Work instruction:
Copy exactly, and only, the lines that start at the line containing "q = _ln(q, g_q)" and end at the last line of the material below.

=== Section Start ===

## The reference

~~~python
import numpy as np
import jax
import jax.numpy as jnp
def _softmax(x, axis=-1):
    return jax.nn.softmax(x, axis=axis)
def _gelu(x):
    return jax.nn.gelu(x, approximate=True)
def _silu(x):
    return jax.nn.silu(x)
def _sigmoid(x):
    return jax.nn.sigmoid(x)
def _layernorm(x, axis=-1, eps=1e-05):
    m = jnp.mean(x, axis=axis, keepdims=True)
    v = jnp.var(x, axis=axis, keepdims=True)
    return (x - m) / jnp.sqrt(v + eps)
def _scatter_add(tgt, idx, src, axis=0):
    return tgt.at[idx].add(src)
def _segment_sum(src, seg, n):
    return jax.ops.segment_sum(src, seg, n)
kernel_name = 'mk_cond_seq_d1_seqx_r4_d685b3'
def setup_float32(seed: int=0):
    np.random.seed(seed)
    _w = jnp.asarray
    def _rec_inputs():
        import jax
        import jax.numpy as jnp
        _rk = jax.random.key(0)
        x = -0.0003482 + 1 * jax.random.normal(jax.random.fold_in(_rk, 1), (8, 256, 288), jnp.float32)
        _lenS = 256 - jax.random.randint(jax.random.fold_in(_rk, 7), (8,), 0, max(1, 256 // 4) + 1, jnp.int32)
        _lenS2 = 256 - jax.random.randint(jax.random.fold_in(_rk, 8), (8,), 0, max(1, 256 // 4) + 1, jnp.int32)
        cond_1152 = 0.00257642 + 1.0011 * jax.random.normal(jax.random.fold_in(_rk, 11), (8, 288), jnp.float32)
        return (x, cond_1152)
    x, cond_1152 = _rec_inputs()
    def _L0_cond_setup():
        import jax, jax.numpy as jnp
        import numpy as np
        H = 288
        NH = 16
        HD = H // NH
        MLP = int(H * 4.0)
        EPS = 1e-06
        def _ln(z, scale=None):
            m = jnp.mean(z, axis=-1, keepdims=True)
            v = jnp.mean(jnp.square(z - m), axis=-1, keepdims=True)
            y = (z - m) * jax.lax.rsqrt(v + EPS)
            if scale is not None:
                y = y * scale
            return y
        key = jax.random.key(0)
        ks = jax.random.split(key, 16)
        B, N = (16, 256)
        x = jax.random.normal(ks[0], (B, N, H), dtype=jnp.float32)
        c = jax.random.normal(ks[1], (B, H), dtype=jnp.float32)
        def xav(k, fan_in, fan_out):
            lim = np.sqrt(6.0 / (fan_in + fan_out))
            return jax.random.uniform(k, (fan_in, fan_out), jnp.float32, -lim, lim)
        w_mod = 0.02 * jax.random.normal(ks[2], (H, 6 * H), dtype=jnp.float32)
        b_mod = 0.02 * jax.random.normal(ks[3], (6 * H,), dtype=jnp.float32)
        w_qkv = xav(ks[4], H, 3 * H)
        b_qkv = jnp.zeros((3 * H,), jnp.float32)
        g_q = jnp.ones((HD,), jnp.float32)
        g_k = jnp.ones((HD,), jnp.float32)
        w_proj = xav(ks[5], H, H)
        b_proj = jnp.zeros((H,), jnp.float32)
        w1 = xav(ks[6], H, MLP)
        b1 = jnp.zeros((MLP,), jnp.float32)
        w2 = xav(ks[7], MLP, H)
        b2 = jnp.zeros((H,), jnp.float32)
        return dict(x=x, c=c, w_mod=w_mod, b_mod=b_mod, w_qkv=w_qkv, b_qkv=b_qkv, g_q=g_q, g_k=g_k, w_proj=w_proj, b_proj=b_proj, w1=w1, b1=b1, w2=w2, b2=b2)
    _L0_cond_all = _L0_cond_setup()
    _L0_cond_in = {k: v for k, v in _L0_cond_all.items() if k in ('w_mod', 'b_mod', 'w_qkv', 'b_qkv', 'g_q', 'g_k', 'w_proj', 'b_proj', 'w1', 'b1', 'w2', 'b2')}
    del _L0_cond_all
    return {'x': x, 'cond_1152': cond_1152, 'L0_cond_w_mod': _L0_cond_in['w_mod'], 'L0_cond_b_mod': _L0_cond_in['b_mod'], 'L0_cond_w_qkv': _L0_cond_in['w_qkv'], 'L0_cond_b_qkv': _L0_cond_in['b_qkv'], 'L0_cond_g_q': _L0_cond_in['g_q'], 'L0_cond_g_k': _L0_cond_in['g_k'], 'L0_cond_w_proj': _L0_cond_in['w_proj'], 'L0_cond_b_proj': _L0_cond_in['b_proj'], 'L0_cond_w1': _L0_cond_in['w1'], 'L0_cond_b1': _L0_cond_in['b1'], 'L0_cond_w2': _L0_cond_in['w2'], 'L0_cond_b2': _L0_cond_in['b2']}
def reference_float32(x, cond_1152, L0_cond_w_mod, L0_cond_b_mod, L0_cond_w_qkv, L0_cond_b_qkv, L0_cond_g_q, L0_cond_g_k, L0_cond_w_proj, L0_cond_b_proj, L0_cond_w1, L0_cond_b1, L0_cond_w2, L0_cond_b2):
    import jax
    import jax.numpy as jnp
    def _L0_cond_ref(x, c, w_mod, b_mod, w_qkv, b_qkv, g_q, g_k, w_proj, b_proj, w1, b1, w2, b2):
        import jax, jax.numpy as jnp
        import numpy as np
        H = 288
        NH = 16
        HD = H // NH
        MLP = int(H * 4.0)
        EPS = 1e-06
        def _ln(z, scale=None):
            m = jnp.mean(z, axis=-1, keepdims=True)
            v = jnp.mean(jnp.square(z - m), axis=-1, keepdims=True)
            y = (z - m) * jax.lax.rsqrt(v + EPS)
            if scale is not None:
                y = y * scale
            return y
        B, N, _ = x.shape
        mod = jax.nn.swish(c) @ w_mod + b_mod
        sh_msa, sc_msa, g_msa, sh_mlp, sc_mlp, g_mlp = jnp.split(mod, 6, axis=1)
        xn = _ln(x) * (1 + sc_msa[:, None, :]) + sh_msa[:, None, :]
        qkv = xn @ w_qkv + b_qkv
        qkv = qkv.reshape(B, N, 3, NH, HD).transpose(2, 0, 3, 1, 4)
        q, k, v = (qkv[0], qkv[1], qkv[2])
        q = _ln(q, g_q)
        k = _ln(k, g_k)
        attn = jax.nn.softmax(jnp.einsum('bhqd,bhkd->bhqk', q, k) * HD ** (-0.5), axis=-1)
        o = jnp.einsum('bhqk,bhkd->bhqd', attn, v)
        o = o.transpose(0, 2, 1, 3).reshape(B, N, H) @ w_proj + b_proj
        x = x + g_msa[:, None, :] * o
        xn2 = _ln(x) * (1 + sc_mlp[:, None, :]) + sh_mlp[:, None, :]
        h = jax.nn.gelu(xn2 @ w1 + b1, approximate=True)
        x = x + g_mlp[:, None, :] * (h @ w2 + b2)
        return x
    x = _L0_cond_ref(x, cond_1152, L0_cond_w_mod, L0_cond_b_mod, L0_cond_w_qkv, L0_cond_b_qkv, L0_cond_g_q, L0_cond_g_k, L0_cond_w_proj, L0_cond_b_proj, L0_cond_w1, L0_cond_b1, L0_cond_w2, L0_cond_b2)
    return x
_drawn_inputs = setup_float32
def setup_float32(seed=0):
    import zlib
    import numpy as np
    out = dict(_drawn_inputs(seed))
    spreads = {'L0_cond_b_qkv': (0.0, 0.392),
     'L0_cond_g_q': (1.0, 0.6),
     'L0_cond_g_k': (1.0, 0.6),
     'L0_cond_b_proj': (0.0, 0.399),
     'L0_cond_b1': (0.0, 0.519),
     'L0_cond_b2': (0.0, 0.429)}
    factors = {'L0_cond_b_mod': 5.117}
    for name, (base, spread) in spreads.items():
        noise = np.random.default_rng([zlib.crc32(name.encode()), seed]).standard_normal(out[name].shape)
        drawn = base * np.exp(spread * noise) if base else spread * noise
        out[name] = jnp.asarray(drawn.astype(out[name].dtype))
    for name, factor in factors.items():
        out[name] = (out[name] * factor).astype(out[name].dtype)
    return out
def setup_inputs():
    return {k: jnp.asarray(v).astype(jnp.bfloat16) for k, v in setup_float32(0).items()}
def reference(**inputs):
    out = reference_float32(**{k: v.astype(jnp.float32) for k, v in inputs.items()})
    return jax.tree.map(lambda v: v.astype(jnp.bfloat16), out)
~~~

=== Section End ===

Solution for this problem:
        q = _ln(q, g_q)
        k = _ln(k, g_k)
        attn = jax.nn.softmax(jnp.einsum('bhqd,bhkd->bhqk', q, k) * HD ** (-0.5), axis=-1)
        o = jnp.einsum('bhqk,bhkd->bhqd', attn, v)
        o = o.transpose(0, 2, 1, 3).reshape(B, N, H) @ w_proj + b_proj
        x = x + g_msa[:, None, :] * o
        xn2 = _ln(x) * (1 + sc_mlp[:, None, :]) + sh_mlp[:, None, :]
        h = jax.nn.gelu(xn2 @ w1 + b1, approximate=True)
        x = x + g_mlp[:, None, :] * (h @ w2 + b2)
        return x
    x = _L0_cond_ref(x, cond_1152, L0_cond_w_mod, L0_cond_b_mod, L0_cond_w_qkv, L0_cond_b_qkv, L0_cond_g_q, L0_cond_g_k, L0_cond_w_proj, L0_cond_b_proj, L0_cond_w1, L0_cond_b1, L0_cond_w2, L0_cond_b2)
    return x
_drawn_inputs = setup_float32
def setup_float32(seed=0):
    import zlib
    import numpy as np
    out = dict(_drawn_inputs(seed))
    spreads = {'L0_cond_b_qkv': (0.0, 0.392),
     'L0_cond_g_q': (1.0, 0.6),
     'L0_cond_g_k': (1.0, 0.6),
     'L0_cond_b_proj': (0.0, 0.399),
     'L0_cond_b1': (0.0, 0.519),
     'L0_cond_b2': (0.0, 0.429)}
    factors = {'L0_cond_b_mod': 5.117}
    for name, (base, spread) in spreads.items():
        noise = np.random.default_rng([zlib.crc32(name.encode()), seed]).standard_normal(out[name].shape)
        drawn = base * np.exp(spread * noise) if base else spread * noise
        out[name] = jnp.asarray(drawn.astype(out[name].dtype))
    for name, factor in factors.items():
        out[name] = (out[name] * factor).astype(out[name].dtype)
    return out
def setup_inputs():
    return {k: jnp.asarray(v).astype(jnp.bfloat16) for k, v in setup_float32(0).items()}
def reference(**inputs):
    out = reference_float32(**{k: v.astype(jnp.float32) for k, v in inputs.items()})
    return jax.tree.map(lambda v: v.astype(jnp.bfloat16), out)
~~~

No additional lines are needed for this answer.